### LISTED RECORDS

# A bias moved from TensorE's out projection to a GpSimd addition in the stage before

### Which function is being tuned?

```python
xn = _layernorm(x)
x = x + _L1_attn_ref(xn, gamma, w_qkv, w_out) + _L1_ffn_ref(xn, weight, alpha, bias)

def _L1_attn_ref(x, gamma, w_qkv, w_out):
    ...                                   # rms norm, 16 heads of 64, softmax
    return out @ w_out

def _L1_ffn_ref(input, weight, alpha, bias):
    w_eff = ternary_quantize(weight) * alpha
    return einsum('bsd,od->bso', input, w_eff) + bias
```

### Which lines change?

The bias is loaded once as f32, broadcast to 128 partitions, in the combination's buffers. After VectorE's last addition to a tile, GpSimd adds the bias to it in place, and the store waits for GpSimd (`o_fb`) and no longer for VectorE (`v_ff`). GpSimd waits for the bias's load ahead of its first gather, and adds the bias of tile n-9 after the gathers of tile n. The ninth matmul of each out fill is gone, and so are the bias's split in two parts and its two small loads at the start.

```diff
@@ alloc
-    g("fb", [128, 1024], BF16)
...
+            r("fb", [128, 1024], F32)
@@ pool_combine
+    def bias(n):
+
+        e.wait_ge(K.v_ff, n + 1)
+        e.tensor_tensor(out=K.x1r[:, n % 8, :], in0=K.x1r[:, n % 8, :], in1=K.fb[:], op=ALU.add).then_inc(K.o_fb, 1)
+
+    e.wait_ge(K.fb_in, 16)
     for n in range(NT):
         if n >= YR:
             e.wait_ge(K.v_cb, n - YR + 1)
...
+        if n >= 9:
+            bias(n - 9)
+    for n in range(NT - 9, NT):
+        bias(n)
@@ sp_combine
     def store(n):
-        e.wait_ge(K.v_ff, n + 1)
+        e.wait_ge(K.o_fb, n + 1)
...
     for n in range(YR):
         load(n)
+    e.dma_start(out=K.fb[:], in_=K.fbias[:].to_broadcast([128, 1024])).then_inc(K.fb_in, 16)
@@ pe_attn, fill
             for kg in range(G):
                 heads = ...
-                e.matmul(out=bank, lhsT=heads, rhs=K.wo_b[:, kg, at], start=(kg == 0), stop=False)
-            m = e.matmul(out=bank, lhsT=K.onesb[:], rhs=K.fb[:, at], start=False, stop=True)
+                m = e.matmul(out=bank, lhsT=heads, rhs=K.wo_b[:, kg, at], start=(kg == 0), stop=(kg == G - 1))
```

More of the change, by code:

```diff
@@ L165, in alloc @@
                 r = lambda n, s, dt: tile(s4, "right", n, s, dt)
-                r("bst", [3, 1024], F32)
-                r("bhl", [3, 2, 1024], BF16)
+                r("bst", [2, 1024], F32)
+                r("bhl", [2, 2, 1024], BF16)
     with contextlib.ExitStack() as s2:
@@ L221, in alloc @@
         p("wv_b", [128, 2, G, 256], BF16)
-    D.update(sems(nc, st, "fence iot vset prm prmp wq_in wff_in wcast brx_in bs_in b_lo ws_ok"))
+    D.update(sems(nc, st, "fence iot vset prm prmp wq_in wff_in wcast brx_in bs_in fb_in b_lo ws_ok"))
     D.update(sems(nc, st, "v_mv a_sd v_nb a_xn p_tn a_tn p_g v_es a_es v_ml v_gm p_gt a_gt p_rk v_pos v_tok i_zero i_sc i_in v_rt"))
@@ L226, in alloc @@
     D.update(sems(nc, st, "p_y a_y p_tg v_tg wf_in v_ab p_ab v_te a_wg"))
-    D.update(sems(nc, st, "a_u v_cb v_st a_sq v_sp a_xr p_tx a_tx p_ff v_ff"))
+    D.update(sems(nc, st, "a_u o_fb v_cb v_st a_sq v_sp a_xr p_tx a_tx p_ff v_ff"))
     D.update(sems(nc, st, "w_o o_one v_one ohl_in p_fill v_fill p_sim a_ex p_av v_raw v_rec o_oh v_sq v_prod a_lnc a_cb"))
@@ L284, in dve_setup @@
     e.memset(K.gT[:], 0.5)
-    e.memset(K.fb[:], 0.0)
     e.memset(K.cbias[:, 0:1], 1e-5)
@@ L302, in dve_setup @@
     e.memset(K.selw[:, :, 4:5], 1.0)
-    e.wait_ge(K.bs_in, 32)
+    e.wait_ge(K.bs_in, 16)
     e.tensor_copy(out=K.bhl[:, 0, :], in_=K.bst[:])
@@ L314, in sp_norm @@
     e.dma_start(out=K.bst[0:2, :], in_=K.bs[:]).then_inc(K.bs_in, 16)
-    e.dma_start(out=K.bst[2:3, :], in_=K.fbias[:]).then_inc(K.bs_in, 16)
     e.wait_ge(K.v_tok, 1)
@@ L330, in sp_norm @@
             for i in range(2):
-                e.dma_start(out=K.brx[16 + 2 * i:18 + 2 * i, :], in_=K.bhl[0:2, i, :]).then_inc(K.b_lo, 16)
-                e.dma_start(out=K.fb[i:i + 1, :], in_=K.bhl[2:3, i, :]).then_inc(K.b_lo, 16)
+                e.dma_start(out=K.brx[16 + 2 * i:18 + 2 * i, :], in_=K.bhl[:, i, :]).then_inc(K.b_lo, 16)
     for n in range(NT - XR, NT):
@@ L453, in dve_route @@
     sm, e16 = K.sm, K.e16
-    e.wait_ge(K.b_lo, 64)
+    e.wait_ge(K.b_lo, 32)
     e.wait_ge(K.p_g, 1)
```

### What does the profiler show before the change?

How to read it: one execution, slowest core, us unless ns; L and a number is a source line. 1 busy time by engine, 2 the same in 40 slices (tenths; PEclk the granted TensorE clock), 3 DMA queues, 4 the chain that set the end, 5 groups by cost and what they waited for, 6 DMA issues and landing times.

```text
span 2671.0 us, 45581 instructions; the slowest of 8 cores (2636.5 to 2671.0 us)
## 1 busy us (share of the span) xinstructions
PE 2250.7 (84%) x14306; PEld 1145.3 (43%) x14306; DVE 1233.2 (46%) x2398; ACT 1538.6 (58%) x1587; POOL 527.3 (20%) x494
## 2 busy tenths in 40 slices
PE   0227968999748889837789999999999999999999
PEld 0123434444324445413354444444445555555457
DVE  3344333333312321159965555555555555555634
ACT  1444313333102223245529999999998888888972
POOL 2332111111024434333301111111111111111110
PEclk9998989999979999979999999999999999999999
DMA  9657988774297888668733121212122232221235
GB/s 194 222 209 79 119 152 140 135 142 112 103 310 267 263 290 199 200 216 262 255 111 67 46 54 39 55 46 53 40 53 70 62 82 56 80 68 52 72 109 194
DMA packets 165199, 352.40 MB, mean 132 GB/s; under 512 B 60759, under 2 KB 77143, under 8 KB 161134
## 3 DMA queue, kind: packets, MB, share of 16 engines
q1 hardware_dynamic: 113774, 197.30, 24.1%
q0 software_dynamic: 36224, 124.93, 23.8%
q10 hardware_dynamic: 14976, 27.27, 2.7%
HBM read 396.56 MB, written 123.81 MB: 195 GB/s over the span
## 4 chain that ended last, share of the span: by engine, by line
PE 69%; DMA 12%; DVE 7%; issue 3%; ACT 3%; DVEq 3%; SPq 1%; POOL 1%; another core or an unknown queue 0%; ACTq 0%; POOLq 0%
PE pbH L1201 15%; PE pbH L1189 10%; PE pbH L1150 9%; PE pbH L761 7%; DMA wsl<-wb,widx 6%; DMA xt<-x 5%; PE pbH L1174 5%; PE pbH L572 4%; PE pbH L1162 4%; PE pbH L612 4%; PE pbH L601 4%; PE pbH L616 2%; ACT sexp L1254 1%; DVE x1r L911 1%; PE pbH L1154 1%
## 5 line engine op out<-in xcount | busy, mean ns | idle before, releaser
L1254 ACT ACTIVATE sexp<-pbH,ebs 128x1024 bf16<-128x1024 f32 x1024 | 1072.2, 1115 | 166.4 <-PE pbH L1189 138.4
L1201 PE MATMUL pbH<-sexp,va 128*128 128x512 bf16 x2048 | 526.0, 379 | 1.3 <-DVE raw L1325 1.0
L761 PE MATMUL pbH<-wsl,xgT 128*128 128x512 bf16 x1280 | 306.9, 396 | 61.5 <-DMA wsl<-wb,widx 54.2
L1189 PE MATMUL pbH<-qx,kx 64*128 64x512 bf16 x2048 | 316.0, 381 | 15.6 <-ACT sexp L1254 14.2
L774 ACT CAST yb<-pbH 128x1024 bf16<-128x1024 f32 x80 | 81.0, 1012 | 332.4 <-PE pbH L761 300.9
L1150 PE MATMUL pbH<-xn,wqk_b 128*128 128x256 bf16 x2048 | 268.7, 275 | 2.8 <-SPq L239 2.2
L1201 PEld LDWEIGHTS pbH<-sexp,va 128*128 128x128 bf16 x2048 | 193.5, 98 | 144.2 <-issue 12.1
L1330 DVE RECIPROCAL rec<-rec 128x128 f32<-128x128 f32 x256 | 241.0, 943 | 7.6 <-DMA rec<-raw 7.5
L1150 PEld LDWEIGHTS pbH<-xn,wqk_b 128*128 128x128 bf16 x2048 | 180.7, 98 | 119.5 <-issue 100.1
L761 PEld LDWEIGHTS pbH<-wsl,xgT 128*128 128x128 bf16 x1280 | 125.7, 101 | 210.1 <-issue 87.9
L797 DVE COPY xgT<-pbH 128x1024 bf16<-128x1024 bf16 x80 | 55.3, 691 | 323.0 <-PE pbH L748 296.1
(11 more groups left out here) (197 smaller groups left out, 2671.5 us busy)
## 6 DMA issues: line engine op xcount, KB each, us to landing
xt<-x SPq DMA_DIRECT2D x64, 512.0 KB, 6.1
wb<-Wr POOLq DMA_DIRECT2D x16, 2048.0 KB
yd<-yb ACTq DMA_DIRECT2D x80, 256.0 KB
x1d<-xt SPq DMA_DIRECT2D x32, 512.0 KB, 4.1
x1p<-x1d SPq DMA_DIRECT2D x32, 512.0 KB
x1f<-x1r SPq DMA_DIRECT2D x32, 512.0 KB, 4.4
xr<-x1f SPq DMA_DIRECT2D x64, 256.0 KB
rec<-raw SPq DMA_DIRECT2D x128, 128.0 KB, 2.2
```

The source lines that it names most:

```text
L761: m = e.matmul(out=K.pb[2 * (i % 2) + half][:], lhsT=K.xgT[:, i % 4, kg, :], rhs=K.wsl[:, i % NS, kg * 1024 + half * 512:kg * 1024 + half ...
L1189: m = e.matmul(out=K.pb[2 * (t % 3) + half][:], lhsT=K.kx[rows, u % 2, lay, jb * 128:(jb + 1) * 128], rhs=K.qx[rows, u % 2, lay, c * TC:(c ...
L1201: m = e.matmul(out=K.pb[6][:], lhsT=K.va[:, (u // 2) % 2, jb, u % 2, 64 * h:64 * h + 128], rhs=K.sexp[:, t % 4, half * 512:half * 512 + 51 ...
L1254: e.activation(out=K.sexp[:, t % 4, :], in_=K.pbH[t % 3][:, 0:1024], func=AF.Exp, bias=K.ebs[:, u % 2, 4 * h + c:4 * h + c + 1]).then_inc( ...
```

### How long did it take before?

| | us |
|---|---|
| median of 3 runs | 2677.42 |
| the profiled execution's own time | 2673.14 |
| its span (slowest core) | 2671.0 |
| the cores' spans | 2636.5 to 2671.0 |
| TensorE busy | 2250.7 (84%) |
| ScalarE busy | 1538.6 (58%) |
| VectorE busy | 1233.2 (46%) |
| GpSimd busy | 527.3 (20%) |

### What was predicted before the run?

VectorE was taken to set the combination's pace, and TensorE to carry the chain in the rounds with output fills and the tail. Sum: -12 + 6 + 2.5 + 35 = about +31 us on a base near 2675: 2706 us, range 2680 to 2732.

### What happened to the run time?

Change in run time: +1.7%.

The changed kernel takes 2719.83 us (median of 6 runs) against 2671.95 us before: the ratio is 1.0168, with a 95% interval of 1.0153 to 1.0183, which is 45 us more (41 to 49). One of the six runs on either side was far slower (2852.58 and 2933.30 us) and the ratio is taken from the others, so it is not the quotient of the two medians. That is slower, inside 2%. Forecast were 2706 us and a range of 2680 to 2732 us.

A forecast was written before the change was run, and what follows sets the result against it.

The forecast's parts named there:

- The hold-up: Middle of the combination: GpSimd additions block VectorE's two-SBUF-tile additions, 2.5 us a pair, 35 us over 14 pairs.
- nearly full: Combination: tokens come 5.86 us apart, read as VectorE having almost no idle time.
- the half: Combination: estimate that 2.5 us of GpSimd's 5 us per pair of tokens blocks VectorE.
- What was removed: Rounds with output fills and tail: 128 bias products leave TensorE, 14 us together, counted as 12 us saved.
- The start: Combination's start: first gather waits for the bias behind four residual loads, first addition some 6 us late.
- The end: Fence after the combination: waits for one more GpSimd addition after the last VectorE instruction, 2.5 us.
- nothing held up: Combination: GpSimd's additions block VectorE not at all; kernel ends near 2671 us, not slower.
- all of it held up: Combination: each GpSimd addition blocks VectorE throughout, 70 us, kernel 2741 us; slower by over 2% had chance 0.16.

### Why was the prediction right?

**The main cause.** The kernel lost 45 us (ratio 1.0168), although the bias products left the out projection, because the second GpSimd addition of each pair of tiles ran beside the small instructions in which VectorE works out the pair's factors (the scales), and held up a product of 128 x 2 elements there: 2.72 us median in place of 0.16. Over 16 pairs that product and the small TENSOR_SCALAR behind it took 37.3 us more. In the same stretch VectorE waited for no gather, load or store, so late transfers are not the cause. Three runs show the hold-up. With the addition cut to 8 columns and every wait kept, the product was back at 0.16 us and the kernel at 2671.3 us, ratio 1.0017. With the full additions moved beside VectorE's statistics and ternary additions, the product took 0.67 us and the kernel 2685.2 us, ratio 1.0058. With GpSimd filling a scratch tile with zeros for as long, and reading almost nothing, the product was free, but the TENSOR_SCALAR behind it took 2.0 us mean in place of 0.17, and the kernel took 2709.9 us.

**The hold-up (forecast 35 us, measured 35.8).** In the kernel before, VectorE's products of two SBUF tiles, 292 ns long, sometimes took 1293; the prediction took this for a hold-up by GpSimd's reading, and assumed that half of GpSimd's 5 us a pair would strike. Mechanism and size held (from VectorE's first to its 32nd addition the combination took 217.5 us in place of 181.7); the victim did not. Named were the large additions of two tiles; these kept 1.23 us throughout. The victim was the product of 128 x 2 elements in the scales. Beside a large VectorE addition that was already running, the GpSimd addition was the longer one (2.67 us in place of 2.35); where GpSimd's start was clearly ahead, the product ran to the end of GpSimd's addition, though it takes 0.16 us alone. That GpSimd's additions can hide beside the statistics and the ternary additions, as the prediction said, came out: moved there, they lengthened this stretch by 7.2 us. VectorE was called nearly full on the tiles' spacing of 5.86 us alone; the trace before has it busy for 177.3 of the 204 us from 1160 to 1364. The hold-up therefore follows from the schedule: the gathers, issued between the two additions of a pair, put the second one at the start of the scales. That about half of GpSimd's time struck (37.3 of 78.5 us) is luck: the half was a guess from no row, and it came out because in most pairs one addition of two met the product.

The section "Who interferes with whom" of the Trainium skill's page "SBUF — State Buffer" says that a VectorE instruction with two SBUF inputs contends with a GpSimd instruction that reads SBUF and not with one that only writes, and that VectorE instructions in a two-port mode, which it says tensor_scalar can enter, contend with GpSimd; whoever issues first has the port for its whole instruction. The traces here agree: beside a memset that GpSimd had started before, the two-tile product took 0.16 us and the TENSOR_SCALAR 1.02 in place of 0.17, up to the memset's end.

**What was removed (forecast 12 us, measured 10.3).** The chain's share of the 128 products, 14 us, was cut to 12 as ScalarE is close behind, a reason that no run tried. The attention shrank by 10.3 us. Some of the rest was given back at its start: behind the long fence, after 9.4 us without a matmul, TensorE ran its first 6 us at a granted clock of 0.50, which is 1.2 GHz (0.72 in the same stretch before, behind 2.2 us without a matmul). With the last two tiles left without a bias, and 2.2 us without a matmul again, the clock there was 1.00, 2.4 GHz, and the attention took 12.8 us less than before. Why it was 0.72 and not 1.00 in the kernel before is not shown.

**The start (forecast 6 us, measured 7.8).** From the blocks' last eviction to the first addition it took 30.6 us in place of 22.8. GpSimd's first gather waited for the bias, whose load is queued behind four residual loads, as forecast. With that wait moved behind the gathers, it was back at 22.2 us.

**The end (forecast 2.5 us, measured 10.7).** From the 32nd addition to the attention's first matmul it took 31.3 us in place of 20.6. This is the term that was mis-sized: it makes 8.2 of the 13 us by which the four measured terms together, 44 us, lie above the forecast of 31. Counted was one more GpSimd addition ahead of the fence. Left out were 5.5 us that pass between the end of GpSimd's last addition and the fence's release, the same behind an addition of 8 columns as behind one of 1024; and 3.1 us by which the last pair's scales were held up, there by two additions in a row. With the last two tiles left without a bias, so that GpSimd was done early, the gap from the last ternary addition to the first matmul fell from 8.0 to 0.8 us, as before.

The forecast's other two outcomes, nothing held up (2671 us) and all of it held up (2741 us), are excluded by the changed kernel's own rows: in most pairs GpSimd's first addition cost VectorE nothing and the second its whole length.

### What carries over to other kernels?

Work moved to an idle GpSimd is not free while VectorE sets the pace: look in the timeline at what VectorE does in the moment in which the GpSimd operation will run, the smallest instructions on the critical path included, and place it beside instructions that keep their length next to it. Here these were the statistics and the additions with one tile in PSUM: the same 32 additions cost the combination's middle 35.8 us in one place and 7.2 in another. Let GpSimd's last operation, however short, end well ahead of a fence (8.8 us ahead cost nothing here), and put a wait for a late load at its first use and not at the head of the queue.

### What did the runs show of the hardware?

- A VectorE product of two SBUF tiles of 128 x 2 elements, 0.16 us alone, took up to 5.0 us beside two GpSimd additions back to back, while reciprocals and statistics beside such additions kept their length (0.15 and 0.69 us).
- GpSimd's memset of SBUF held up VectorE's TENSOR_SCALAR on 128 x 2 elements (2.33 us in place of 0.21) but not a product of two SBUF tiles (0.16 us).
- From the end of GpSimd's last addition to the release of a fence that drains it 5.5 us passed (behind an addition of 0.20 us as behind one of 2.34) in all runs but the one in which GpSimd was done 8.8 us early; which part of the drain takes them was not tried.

### WHAT IS BEING ASKED
Scan the entries above for the line containing "time | 2673.14 |", and copy it and all lines after it exactly, down to and including the line containing "- The end: Fence".

### WRITTEN RESPONSE
| the profiled execution's own time | 2673.14 |
| its span (slowest core) | 2671.0 |
| the cores' spans | 2636.5 to 2671.0 |
| TensorE busy | 2250.7 (84%) |
| ScalarE busy | 1538.6 (58%) |
| VectorE busy | 1233.2 (46%) |
| GpSimd busy | 527.3 (20%) |

### What was predicted before the run?

VectorE was taken to set the combination's pace, and TensorE to carry the chain in the rounds with output fills and the tail. Sum: -12 + 6 + 2.5 + 35 = about +31 us on a base near 2675: 2706 us, range 2680 to 2732.

### What happened to the run time?

Change in run time: +1.7%.

The changed kernel takes 2719.83 us (median of 6 runs) against 2671.95 us before: the ratio is 1.0168, with a 95% interval of 1.0153 to 1.0183, which is 45 us more (41 to 49). One of the six runs on either side was far slower (2852.58 and 2933.30 us) and the ratio is taken from the others, so it is not the quotient of the two medians. That is slower, inside 2%. Forecast were 2706 us and a range of 2680 to 2732 us.

A forecast was written before the change was run, and what follows sets the result against it.

The forecast's parts named there:

- The hold-up: Middle of the combination: GpSimd additions block VectorE's two-SBUF-tile additions, 2.5 us a pair, 35 us over 14 pairs.
- nearly full: Combination: tokens come 5.86 us apart, read as VectorE having almost no idle time.
- the half: Combination: estimate that 2.5 us of GpSimd's 5 us per pair of tokens blocks VectorE.
- What was removed: Rounds with output fills and tail: 128 bias products leave TensorE, 14 us together, counted as 12 us saved.
- The start: Combination's start: first gather waits for the bias behind four residual loads, first addition some 6 us late.
- The end: Fence after the combination: waits for one more GpSimd addition after the last VectorE instruction, 2.5 us.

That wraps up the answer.